Evidence for functional and regulatory cross-talk between Wnt/β-catenin signalling and Mre11-Rad50-Nbs1 complex in the repair of cisplatin-induced DNA cross-links.

The canonical Wnt/β-catenin signalling pathway plays a crucial role in a variety of functions including cell proliferation and differentiation, tumorigenic processes and radioresistance in cancer cells. The Mre11-Rad50-Nbs1 (MRN) complex has a pivotal role in sensing and repairing DNA damage. However, it remains unclear whether a connection exists between Wnt/β-catenin signalling and the MRN complex in the repair of cisplatin-induced DNA interstrand cross-links (ICLs).

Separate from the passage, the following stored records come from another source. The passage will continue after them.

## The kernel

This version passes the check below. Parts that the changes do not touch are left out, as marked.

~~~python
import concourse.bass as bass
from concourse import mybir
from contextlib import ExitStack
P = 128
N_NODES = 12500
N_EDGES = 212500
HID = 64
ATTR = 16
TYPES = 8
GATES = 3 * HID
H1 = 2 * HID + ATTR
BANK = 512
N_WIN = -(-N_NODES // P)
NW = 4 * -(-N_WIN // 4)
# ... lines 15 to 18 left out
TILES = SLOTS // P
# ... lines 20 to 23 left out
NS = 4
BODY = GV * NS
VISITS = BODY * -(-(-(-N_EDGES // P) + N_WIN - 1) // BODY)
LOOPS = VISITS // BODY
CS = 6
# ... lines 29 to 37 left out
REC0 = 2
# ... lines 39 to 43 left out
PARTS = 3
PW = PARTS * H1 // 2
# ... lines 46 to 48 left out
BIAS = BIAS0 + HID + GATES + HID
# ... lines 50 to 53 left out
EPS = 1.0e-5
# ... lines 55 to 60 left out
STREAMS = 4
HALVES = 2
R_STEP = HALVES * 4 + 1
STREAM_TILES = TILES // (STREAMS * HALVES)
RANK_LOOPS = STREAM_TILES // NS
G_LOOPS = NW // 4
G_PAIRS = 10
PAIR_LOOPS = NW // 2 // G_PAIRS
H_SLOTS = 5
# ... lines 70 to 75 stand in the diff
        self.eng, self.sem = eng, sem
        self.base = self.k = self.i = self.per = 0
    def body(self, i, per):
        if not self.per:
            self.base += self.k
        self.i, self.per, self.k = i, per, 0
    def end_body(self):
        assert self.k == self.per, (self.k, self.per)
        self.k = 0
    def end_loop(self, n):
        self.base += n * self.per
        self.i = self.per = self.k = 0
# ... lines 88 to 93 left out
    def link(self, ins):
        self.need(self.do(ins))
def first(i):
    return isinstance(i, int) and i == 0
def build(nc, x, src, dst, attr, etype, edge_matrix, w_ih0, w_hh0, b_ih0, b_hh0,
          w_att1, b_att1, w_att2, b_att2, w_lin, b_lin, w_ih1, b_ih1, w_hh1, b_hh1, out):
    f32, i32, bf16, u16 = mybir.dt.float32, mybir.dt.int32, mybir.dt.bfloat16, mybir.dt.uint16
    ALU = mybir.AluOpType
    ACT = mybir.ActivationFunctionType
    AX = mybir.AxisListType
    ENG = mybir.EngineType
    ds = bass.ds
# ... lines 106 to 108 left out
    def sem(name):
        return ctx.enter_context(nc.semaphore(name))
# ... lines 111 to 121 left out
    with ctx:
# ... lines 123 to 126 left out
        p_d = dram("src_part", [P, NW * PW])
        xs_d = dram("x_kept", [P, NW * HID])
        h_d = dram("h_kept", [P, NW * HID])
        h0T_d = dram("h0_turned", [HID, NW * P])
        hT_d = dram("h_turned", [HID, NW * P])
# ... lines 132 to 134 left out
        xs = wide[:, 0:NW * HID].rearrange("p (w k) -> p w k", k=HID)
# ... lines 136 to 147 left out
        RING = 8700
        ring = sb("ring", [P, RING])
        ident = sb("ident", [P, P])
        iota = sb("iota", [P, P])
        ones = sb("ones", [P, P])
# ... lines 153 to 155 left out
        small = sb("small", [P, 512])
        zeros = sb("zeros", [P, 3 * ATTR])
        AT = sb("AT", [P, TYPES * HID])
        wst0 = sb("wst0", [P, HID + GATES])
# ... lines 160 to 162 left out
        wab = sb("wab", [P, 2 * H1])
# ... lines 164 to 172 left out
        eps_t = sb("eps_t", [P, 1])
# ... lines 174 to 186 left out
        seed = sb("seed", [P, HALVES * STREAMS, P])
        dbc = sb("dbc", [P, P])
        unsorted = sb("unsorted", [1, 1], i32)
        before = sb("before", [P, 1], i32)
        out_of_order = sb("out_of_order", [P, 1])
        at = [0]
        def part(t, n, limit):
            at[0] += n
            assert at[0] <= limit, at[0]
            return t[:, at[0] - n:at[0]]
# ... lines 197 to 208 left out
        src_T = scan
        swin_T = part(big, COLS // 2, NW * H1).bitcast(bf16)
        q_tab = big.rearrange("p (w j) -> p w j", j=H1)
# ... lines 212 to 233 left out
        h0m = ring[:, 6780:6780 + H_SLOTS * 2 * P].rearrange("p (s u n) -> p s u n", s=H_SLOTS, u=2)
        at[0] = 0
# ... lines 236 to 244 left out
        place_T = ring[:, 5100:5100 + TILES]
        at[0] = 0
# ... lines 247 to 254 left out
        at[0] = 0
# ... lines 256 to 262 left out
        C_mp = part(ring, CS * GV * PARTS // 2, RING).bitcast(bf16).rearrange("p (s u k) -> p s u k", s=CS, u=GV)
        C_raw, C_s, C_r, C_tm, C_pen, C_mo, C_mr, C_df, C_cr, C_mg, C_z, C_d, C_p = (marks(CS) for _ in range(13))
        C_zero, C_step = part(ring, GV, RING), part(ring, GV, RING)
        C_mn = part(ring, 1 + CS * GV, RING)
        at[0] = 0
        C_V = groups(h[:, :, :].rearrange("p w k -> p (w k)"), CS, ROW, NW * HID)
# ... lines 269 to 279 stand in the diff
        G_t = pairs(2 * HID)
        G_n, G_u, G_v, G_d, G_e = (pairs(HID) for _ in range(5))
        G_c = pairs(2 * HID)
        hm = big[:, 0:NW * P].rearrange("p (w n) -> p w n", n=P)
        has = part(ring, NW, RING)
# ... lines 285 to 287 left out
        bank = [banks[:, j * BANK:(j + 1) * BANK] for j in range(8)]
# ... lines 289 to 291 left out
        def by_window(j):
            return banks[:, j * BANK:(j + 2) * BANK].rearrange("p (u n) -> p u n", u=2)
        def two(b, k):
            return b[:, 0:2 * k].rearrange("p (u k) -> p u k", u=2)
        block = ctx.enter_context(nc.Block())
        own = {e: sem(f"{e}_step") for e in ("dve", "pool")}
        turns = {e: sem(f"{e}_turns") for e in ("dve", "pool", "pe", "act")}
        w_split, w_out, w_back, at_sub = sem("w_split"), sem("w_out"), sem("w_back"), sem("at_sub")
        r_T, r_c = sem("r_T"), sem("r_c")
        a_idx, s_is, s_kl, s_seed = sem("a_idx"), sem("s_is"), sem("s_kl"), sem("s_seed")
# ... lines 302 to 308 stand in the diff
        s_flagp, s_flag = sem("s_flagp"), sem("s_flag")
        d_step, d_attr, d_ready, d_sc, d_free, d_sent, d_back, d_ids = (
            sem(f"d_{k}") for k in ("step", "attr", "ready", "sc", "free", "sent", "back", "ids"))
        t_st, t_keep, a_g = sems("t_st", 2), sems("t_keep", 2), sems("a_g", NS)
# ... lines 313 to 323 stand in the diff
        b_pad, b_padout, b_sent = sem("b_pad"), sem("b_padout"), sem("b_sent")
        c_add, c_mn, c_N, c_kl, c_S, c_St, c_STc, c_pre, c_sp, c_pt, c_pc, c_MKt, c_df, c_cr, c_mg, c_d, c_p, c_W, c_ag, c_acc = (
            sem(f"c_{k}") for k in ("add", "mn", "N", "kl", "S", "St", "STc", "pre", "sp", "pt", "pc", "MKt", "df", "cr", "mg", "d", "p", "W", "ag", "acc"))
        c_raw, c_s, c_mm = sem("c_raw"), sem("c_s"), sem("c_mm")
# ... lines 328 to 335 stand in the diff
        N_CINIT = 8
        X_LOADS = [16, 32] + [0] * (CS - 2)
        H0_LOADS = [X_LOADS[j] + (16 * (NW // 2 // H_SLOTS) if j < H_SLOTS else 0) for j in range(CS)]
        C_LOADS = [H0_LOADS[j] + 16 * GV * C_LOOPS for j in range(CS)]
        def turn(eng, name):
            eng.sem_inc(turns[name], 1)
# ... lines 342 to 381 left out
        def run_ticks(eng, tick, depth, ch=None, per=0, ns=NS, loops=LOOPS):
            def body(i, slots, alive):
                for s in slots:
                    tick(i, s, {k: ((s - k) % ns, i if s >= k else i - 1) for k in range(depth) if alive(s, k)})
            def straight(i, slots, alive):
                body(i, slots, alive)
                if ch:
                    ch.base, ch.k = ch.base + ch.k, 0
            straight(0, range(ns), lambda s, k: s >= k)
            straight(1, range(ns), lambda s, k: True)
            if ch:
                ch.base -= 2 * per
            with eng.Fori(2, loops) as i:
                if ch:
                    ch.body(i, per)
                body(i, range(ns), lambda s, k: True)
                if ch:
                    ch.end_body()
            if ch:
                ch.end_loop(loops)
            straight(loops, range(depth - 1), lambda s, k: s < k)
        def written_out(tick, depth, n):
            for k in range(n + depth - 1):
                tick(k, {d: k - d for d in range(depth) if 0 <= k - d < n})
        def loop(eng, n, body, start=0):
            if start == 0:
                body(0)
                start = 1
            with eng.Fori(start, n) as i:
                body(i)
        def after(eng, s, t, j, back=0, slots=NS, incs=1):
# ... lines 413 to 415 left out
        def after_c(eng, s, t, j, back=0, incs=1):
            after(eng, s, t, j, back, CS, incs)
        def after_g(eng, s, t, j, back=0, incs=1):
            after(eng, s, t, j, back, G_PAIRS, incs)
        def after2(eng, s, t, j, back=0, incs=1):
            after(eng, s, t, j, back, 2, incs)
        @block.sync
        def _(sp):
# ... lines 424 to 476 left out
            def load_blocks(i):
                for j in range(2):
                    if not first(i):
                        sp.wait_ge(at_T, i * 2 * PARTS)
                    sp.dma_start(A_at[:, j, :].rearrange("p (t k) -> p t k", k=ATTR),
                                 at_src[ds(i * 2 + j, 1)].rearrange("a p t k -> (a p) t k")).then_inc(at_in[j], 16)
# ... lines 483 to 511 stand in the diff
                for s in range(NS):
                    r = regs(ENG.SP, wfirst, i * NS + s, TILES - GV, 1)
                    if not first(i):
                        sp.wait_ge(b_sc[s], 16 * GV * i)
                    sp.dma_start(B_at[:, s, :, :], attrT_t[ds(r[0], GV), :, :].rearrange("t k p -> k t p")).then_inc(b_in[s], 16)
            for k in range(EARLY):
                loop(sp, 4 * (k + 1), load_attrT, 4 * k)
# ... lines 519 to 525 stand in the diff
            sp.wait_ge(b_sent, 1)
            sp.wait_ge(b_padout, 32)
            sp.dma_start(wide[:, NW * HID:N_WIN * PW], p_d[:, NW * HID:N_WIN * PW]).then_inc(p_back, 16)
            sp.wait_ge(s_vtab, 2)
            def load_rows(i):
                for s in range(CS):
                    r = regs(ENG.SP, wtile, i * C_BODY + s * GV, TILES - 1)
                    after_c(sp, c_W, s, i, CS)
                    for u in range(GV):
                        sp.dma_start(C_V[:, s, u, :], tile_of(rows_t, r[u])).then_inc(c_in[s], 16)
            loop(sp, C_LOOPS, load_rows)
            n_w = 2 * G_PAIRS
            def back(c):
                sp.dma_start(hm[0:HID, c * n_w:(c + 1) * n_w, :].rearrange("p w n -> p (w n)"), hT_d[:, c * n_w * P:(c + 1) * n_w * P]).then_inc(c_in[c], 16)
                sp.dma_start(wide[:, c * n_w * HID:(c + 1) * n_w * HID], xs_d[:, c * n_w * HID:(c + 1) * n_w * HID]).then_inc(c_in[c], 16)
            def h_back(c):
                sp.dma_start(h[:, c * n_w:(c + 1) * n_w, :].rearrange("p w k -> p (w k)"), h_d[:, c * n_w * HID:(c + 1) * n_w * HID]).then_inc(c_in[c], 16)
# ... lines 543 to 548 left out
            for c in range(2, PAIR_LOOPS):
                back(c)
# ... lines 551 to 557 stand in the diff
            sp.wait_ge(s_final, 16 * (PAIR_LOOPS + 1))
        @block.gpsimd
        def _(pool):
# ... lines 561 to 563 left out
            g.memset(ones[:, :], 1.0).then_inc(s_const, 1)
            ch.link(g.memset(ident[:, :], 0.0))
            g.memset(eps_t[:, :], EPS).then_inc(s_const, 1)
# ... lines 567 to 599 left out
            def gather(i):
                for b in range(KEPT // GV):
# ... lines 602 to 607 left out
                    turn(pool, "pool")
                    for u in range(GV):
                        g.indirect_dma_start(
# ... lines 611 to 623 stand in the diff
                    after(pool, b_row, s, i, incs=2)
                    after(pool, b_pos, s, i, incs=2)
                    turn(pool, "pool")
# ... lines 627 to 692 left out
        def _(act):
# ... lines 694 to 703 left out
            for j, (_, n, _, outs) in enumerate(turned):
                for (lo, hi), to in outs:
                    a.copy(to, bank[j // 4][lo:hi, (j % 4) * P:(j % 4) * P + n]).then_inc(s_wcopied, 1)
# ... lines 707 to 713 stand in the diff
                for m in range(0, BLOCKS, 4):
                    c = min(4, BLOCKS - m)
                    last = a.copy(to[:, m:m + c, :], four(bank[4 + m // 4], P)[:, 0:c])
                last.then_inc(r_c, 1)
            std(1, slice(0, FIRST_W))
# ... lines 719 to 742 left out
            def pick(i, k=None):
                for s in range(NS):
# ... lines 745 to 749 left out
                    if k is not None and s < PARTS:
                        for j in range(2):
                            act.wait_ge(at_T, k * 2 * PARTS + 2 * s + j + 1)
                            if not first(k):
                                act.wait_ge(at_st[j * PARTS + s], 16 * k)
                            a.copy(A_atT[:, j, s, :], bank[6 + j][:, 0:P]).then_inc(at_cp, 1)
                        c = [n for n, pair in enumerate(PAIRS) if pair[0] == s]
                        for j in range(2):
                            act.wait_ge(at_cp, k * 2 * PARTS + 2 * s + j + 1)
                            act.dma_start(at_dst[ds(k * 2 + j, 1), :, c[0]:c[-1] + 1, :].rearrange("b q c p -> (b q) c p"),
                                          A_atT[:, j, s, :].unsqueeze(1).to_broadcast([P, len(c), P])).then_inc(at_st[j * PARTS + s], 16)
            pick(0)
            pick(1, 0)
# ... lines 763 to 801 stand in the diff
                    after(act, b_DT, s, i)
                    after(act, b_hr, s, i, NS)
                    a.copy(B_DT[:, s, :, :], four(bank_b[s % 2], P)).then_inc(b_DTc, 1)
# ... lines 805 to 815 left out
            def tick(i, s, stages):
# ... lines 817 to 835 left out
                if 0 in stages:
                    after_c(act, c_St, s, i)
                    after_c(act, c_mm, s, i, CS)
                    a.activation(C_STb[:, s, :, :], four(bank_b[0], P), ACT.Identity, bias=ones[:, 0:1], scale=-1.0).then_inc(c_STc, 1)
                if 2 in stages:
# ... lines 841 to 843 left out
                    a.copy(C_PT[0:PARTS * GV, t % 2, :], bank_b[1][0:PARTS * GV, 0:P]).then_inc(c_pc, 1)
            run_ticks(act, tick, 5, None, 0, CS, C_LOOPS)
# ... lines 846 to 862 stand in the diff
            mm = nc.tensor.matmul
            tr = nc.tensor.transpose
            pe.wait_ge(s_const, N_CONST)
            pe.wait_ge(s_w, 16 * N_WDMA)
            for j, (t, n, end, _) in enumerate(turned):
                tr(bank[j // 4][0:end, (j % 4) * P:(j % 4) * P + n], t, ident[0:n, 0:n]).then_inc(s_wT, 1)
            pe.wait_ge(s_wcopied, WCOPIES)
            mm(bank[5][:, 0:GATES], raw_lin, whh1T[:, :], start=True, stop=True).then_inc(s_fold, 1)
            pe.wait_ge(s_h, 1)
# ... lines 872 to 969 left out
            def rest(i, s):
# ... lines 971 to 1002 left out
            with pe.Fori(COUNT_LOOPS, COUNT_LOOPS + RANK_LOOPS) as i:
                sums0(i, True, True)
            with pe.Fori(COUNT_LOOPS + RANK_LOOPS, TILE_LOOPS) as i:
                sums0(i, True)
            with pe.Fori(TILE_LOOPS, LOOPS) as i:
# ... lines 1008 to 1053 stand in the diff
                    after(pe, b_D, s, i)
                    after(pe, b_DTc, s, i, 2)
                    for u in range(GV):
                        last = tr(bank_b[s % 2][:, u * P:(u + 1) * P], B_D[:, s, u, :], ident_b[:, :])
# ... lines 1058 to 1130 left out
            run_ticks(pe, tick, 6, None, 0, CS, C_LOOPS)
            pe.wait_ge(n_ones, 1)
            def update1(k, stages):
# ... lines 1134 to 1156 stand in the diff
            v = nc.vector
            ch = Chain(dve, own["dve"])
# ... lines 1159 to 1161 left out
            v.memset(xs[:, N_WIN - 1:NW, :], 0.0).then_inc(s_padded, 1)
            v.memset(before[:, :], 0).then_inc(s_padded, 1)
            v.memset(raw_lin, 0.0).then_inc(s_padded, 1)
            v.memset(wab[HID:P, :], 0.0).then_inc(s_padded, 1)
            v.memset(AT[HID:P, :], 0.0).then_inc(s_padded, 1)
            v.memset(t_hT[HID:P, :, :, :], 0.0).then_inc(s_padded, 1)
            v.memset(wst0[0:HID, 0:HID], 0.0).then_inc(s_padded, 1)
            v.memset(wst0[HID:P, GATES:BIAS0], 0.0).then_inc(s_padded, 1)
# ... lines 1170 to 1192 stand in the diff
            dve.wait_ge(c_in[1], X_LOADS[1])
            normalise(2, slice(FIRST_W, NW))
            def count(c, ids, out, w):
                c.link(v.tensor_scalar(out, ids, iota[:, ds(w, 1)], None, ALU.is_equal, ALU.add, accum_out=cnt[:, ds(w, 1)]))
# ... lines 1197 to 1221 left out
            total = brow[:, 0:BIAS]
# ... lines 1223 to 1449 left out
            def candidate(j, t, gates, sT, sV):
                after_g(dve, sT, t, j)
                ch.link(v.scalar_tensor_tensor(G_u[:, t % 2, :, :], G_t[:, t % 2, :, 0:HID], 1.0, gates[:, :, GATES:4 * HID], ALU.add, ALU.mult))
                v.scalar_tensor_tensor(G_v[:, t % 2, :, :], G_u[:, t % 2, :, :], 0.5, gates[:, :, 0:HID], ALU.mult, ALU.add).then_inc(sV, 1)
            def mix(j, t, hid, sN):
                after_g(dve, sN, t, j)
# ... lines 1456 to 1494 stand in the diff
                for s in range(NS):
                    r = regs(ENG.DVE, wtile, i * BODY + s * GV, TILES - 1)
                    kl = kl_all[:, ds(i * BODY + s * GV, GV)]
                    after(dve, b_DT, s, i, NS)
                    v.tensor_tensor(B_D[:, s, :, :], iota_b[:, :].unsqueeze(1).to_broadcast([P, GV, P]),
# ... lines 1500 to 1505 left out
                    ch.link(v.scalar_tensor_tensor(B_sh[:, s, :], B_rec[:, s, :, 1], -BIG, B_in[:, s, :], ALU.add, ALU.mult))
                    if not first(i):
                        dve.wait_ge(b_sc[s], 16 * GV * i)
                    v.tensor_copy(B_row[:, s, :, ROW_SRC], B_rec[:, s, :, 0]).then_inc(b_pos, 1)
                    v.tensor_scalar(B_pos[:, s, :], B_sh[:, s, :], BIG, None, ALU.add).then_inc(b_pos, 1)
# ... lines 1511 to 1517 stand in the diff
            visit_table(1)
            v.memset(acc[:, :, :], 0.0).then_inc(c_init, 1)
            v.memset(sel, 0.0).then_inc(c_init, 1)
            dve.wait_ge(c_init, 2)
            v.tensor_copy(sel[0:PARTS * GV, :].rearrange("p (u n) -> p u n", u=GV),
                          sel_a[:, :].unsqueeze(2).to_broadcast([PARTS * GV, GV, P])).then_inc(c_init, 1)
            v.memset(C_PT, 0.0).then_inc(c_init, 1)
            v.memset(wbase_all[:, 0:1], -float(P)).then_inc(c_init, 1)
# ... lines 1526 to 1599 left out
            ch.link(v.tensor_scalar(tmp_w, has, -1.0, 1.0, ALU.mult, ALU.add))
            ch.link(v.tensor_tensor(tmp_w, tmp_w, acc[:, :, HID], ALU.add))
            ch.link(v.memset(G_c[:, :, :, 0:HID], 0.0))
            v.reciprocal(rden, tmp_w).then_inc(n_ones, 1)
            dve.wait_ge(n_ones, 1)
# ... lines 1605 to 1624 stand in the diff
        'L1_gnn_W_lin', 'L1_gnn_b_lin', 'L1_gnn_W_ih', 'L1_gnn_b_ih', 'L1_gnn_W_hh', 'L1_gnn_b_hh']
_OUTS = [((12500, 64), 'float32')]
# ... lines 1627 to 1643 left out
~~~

Here, we report that (1) cisplatin exposure results in a significant increase in the levels of MRN complex subunits in human tumour cells; (2) cisplatin treatment stimulates Wnt/β-catenin signalling through increased β-catenin expression; (3) the functional perturbation of Wnt/β-catenin signalling results in aberrant cell cycle dynamics and the activation of DNA damage response and apoptosis; (4) a treatment with CHIR99021, a potent and selective GSK3β inhibitor, augments cisplatin-induced cell death in cancer cells. On the other hand, inactivation of the Wnt/β-catenin signalling with FH535 promotes cell survival. Consistently, the staining pattern of γH2AX-foci is significantly reduced in the cells exposed simultaneously to cisplatin and FH535; and (5) inhibition of Wnt/β-catenin signalling impedes cisplatin-induced phosphorylation of Chk1, abrogates the G2/M phase arrest and impairs recombination-based DNA repair. Our data further show that Wnt signalling positively regulates the expression of β-catenin, Mre11 and FANCD2 at early time points, but declining thereafter due to negative feedback regulation. These results support a model wherein Wnt/β-catenin signalling and MRN complex crosstalk during DNA ICL repair, thereby playing an important role in the maintenance of genome stability.